Madonna De Luz
You have probably heard every photographer you know say:
If I could only capture what I see.
This is a story about God giving me a photo where I captured more than I saw!!
The night of the Krewe du Vieux parade I took this photo in the yard of the deconsecrated Holy Trinity Church on the corner of St. Ferdinand Street and Dauphine Street in Bywater that is now an art and performance space called the Marigny Opera House.
While looking for a parking space near the KdV after party, I drove by an event going on in the church yard. It was ethereal and mesmerizing because they had projected blue lights over the normally drab grounds.
After parking, I was on my way back up Dauphine to catch the beginning of the parade and by then the yard was empty so I stopped to take a few photos. I later found out that the yard had been decorated for a wedding and the wedding party was inside for the ceremony by the time I got back to the church. It was amazingly beautiful because they had placed lots of candles and a smoke machine at the bottom of the larger than life statue of the Virgin Mary.
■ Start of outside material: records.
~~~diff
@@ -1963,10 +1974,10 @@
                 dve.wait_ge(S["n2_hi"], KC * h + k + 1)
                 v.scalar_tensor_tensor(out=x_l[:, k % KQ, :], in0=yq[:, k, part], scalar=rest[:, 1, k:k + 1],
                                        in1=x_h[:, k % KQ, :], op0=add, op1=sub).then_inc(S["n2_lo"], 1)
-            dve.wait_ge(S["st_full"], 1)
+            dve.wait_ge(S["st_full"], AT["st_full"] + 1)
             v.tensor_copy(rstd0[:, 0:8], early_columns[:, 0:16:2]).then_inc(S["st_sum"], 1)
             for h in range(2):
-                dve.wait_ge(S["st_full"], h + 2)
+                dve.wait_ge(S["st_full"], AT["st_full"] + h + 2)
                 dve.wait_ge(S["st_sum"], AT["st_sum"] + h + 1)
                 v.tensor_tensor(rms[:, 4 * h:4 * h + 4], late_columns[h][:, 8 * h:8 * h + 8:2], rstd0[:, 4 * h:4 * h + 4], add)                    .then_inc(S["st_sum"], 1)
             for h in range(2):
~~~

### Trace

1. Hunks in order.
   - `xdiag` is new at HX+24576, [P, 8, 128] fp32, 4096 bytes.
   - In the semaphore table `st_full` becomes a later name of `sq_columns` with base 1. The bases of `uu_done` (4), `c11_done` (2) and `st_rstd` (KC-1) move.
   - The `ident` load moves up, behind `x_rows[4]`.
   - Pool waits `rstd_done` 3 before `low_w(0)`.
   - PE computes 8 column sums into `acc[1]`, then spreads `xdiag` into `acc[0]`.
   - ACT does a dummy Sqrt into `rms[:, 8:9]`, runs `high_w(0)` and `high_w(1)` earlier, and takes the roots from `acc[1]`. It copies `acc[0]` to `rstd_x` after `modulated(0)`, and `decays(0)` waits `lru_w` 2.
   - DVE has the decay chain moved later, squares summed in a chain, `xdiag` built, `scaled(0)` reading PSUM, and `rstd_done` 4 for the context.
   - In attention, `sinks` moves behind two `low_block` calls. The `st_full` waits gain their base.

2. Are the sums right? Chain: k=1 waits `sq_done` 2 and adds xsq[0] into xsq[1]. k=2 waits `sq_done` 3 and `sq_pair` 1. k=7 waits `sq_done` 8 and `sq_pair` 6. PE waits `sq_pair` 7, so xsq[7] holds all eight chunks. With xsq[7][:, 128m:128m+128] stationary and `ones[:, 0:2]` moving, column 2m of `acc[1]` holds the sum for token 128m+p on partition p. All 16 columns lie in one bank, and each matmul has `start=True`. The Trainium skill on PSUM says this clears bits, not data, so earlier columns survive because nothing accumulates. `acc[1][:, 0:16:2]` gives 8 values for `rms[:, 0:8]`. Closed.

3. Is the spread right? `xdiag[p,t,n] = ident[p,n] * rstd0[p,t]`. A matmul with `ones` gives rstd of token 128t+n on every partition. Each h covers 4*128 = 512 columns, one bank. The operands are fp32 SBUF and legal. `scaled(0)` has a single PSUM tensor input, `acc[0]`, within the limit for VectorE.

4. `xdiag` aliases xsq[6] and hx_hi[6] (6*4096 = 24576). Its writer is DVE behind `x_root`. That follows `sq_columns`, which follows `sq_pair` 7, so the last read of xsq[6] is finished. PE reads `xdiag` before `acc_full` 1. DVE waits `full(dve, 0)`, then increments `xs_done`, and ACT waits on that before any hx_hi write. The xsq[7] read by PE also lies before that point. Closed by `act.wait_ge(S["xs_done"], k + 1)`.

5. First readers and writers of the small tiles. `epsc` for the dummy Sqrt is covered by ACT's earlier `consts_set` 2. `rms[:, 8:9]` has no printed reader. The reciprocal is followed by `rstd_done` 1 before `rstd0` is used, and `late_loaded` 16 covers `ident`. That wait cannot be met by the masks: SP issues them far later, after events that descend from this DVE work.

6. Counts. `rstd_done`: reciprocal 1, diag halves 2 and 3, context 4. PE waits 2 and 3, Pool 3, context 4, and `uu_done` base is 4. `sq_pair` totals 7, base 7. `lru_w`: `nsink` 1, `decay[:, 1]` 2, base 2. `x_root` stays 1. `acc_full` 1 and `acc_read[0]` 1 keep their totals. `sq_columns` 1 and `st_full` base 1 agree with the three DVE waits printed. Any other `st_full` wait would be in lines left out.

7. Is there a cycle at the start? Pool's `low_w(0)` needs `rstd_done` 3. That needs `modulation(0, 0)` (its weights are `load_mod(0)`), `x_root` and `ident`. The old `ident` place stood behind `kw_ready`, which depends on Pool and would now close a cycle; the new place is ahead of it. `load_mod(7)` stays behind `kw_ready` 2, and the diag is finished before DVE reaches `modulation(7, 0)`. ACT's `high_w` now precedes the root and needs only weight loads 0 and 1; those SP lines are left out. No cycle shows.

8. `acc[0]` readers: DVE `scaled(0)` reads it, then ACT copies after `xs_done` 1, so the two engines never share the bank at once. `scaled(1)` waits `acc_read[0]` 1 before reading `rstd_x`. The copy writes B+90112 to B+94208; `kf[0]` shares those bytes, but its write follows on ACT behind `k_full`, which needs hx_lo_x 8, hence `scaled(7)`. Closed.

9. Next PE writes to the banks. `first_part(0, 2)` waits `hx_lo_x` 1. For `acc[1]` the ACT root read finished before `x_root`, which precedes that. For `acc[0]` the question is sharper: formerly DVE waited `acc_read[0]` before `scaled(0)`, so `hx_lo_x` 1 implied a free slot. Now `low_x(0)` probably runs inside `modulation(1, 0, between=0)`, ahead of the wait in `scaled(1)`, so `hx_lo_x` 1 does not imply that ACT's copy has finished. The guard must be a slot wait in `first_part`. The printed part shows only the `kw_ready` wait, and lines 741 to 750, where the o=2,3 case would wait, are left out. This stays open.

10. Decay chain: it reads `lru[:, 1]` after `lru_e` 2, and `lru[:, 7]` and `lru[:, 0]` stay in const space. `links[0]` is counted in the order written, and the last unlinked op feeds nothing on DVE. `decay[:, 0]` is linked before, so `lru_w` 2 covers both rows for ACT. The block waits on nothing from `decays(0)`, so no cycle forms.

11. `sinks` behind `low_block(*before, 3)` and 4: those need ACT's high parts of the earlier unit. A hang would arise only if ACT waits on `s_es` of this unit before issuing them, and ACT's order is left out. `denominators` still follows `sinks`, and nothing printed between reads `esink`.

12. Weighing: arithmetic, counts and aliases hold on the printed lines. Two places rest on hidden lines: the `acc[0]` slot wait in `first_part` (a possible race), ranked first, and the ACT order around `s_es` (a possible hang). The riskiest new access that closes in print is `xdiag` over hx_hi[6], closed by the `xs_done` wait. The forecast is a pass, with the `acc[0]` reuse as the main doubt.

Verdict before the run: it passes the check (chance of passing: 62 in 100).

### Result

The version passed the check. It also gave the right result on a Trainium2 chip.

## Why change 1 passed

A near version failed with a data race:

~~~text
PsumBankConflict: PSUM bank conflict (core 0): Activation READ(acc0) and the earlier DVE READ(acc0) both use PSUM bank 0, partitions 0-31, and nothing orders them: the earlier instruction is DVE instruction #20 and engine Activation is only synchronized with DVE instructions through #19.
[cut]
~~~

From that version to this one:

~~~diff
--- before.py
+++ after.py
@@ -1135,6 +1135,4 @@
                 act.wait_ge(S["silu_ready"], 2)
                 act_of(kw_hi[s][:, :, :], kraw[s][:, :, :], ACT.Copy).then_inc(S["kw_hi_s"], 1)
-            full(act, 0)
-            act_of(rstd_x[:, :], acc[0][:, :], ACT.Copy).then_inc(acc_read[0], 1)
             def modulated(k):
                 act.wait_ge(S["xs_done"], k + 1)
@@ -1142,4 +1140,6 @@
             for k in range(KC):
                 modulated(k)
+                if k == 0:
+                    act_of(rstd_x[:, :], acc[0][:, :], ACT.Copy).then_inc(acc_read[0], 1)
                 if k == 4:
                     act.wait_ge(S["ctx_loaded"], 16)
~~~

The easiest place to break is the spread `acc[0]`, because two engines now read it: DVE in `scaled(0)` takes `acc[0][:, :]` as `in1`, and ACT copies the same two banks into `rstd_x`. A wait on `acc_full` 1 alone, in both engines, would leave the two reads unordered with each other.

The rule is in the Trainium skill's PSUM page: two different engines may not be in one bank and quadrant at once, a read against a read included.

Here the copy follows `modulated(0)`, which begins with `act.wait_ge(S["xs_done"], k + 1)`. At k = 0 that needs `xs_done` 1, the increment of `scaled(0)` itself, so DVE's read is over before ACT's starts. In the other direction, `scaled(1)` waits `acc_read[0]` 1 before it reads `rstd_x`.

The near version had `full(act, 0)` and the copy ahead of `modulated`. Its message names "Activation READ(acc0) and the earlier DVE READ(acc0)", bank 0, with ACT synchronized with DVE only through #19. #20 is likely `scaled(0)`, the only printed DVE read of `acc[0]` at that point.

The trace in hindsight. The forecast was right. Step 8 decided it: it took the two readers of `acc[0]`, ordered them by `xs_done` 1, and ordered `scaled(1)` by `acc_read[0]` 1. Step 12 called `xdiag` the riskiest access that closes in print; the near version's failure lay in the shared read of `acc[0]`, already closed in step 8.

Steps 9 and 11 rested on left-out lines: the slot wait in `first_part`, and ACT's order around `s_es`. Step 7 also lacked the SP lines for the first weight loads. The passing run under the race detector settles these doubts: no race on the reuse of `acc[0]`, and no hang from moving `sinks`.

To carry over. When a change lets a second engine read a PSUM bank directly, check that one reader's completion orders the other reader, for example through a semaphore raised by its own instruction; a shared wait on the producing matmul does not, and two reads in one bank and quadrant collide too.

When viewing my photos the next day, I was amazed to find what had not been seen at the time of taking the photo because the blue light reflecting through the smoke surrounding the Virgin Mary statue turned into a luminous turquoise blue yet the blue light intermingled with the warm yellow lights of the candles had turned the billowing smoke purple. The hues and intense saturation of the colors are fabulous.
God gave me this extraordinary photo!!
Allen Toussaint (piano) John Cleary (guitar)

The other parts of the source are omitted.